The pumpkinseed sunfish has adapted in many ways to the surroundings where it lives. Its skin reflects camouflage for its habitat. The pattern that appears on the pumpkinseed resembles that of the sunlight patterns that reflect on the shallow water of bays and river beds.

The pumpkinseed sunfish has developed a specific method of protection. Along the dorsal fin are 10 to 11 spines, and there are three additional spines on the anal fin. These spines are very sharp, which aid the fish in defense. The pumpkinseed has the ability to anticipate approaching predators (or prey) via a lateral line system, allowing it to detect changes or movements in the water using different mechanical receptors.

The brightly colored gill plates of the pumpkinseed sunfish also serve as a method of protection and dominance. Also known as an eye spot, the dark patch at the posterior of the gill plate provides the illusion that the eye of the fish is larger and positioned further back on the body, thus making the fish seem up to four times larger than it actually is. When a pumpkinseed feels threatened by a predator, it flares its gills to make it seem larger in size, and shows off the flashy red coloration. Males of the species also flare their gills in the spring spawning season in a show of dominance and territoriality.
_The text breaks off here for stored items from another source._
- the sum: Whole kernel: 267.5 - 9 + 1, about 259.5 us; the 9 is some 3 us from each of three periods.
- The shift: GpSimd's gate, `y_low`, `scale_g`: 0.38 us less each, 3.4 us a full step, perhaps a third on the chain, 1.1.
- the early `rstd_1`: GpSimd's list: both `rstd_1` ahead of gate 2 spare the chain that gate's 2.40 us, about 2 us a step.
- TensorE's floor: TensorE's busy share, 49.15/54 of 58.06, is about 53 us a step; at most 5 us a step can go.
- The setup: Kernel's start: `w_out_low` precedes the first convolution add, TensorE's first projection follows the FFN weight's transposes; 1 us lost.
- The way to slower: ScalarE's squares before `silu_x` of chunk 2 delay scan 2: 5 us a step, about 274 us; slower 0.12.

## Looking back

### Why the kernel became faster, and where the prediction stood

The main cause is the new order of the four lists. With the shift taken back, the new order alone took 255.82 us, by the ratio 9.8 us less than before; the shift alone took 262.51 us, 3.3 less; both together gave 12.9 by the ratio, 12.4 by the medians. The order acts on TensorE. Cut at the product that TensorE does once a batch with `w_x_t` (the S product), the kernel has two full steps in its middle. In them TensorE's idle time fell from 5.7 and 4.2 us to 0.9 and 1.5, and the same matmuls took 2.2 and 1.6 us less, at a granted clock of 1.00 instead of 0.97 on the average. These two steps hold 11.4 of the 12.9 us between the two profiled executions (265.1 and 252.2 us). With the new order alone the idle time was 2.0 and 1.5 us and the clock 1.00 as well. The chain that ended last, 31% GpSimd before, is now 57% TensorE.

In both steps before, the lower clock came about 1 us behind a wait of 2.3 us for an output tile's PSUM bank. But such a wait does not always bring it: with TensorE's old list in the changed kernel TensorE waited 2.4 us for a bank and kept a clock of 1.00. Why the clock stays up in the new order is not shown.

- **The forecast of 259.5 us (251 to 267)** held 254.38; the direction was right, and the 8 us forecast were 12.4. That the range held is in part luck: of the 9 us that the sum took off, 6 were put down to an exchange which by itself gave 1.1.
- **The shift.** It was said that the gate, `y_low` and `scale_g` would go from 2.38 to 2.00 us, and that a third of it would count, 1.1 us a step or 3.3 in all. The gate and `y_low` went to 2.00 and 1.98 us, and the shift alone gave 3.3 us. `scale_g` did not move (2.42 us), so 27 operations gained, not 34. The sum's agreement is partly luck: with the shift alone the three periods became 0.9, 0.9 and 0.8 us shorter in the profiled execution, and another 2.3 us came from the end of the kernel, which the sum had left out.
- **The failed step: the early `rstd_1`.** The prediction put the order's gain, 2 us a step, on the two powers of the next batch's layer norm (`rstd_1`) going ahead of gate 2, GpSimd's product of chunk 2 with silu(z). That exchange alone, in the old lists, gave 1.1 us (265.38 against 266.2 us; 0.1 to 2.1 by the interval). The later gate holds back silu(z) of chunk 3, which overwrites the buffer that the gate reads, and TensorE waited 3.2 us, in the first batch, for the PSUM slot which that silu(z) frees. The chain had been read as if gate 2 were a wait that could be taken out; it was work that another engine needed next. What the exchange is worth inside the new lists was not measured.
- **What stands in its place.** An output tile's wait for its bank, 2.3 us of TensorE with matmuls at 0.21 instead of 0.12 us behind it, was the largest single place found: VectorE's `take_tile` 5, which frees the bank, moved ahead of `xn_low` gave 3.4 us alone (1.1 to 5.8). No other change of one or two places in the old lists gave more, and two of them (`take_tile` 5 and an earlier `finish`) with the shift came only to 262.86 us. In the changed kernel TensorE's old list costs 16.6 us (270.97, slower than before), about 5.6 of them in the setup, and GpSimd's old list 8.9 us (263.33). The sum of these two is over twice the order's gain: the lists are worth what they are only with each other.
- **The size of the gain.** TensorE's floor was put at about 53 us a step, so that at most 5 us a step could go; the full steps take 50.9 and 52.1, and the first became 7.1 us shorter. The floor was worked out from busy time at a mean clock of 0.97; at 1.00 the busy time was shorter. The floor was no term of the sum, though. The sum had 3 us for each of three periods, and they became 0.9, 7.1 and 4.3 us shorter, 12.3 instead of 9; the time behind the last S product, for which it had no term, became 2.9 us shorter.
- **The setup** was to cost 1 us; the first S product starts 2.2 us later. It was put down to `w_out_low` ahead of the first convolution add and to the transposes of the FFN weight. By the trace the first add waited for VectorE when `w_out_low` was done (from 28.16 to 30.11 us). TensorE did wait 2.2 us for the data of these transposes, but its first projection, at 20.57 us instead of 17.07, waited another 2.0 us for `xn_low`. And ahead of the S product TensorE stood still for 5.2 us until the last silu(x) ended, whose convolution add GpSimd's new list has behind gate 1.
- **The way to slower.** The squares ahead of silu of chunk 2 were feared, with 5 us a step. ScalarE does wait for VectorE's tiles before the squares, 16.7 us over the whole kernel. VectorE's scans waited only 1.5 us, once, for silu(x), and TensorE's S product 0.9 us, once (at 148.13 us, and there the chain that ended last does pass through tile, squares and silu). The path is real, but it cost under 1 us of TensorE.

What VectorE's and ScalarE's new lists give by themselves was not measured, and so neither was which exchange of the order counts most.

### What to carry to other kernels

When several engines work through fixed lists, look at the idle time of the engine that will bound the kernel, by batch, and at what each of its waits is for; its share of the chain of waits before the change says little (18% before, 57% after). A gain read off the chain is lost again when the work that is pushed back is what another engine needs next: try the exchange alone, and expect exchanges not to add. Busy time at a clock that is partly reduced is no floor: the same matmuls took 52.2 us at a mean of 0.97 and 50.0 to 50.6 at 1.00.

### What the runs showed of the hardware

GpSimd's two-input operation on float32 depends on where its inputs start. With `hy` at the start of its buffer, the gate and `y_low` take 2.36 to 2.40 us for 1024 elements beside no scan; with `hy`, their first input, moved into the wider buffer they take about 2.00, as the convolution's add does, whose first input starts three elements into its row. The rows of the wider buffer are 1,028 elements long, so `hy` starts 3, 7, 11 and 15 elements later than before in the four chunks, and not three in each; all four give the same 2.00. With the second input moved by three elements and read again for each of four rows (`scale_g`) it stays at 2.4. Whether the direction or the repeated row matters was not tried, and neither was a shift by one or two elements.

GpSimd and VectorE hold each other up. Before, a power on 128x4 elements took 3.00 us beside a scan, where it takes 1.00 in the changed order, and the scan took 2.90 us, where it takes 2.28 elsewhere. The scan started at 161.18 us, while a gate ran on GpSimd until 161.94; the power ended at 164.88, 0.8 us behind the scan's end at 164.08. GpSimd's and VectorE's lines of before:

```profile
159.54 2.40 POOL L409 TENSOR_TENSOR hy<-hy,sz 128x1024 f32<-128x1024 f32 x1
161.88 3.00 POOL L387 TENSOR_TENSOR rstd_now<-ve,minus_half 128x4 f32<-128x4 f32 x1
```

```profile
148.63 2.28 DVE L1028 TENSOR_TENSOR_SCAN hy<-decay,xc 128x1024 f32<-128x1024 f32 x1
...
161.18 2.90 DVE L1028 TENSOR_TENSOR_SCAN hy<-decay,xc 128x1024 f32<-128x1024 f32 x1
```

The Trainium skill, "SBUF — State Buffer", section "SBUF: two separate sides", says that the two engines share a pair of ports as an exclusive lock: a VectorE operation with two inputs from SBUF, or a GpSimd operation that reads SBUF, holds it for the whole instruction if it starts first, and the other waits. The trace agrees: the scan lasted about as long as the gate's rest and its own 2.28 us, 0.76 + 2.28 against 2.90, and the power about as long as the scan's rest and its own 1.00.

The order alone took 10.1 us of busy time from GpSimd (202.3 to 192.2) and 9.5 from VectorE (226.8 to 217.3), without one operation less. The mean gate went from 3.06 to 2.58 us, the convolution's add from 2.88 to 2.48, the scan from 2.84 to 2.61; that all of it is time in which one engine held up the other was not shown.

In the southernmost regions of its distribution, the pumpkinseed has developed a larger mouth opening and abnormally large jaw muscles to aid in feeding; its forage is small crustaceans and mollusks. The larger bite radius and enhanced jaw muscles allow the pumpkinseed to crack the shells of their prey to attain the soft flesh within, thus providing one common name of 'shellcracker'.

==Conservation status==
The pumpkinseed sunfish is very common and is not listed by CITES. It is considered Least Concern (not threatened) by the IUCN. Spawning grounds of the pumpkinseeds can be disturbed by shoreline development and shoreline erosion from heavy lake use. Their susceptibility to silt and pollution makes the pumpkinseed a good indicator of the cleanliness and health of water.

==Recreational fishing==
The pumpkinseed is a very popular panfish with young anglers due to their typical abundance, willingness to bite baits, and their close locations to the shore. Many fishermen consider the pumpkinseed to be a nuisance fish, as it bites so easily and frequently that it disrupts fishermen who are actually attempting to catch something else. Although many people consider the meat of a pumpkinseed to be good-tasting, and they are low in fat and high in protein, it is typically not a popular game fish due to the small size.
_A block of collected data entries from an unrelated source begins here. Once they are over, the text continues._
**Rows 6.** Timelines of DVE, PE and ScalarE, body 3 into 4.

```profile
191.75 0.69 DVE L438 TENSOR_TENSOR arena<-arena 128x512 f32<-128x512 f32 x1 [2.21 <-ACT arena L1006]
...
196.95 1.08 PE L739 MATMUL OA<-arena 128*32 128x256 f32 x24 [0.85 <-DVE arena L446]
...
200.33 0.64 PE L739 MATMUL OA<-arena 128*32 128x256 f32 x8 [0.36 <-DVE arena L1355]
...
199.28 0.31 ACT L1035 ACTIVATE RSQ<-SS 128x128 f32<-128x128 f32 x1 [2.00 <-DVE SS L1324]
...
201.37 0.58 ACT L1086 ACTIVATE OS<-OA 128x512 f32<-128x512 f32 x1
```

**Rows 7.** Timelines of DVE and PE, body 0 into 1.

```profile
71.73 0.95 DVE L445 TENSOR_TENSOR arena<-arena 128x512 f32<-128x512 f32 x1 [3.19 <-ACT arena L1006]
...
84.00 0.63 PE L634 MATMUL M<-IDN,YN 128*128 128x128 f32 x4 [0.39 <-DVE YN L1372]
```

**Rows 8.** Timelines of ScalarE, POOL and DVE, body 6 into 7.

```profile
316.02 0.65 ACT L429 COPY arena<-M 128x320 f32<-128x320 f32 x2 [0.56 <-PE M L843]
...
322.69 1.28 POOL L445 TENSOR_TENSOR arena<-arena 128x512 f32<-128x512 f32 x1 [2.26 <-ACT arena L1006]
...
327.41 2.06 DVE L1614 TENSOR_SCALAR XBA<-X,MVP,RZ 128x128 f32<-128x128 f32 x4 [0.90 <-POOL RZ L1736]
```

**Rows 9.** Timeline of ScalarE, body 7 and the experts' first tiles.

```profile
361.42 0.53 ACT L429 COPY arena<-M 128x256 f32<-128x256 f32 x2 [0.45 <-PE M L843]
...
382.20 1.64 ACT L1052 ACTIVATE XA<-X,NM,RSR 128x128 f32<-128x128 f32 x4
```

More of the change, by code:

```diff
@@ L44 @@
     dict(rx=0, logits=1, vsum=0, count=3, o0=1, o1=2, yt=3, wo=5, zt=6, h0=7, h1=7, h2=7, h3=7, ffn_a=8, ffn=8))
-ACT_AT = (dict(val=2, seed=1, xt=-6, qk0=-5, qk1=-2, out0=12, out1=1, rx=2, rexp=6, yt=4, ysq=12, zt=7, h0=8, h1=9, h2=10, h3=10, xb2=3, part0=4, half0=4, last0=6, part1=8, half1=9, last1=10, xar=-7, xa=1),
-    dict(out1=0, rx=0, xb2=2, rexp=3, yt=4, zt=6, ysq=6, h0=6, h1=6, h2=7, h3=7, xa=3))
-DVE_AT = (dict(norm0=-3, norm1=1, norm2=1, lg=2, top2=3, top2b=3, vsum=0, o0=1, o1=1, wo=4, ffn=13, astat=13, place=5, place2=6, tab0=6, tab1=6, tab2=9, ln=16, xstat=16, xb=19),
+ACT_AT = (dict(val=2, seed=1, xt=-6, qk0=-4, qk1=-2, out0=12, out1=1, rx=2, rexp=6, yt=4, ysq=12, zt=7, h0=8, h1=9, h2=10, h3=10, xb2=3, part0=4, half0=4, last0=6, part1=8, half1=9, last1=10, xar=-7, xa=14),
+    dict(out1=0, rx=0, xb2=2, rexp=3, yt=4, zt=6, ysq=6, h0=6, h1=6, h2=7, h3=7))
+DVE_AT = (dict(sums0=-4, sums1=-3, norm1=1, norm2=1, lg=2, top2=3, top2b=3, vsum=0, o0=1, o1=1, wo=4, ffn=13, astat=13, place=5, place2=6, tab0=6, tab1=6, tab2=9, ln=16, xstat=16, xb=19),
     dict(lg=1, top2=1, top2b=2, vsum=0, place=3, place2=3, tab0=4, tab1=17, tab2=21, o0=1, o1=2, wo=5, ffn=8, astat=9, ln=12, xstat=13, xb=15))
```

Because pumpkinseeds tend to remain in the shallows and feed all day, they are relatively easy to catch via bank fishing. They will bite at most baits including garden worms, insects, leeches, pieces of fish meat or even crumbs of bread, and will also take small lures and can be fished for with a fly fishing rod with wet or dry flies. They will also hit at grubs early in the winter, but are less active from mid- to late winter. Although mostly popular with younger anglers, pumpkinseeds are often sought by adults as well, as the fish do put up an impressively vigorous fight when hooked.

The IGFA world record for the species stands at 1 lb 8 oz, caught caught by Robert Warne near Honeoye, New York, in 2016.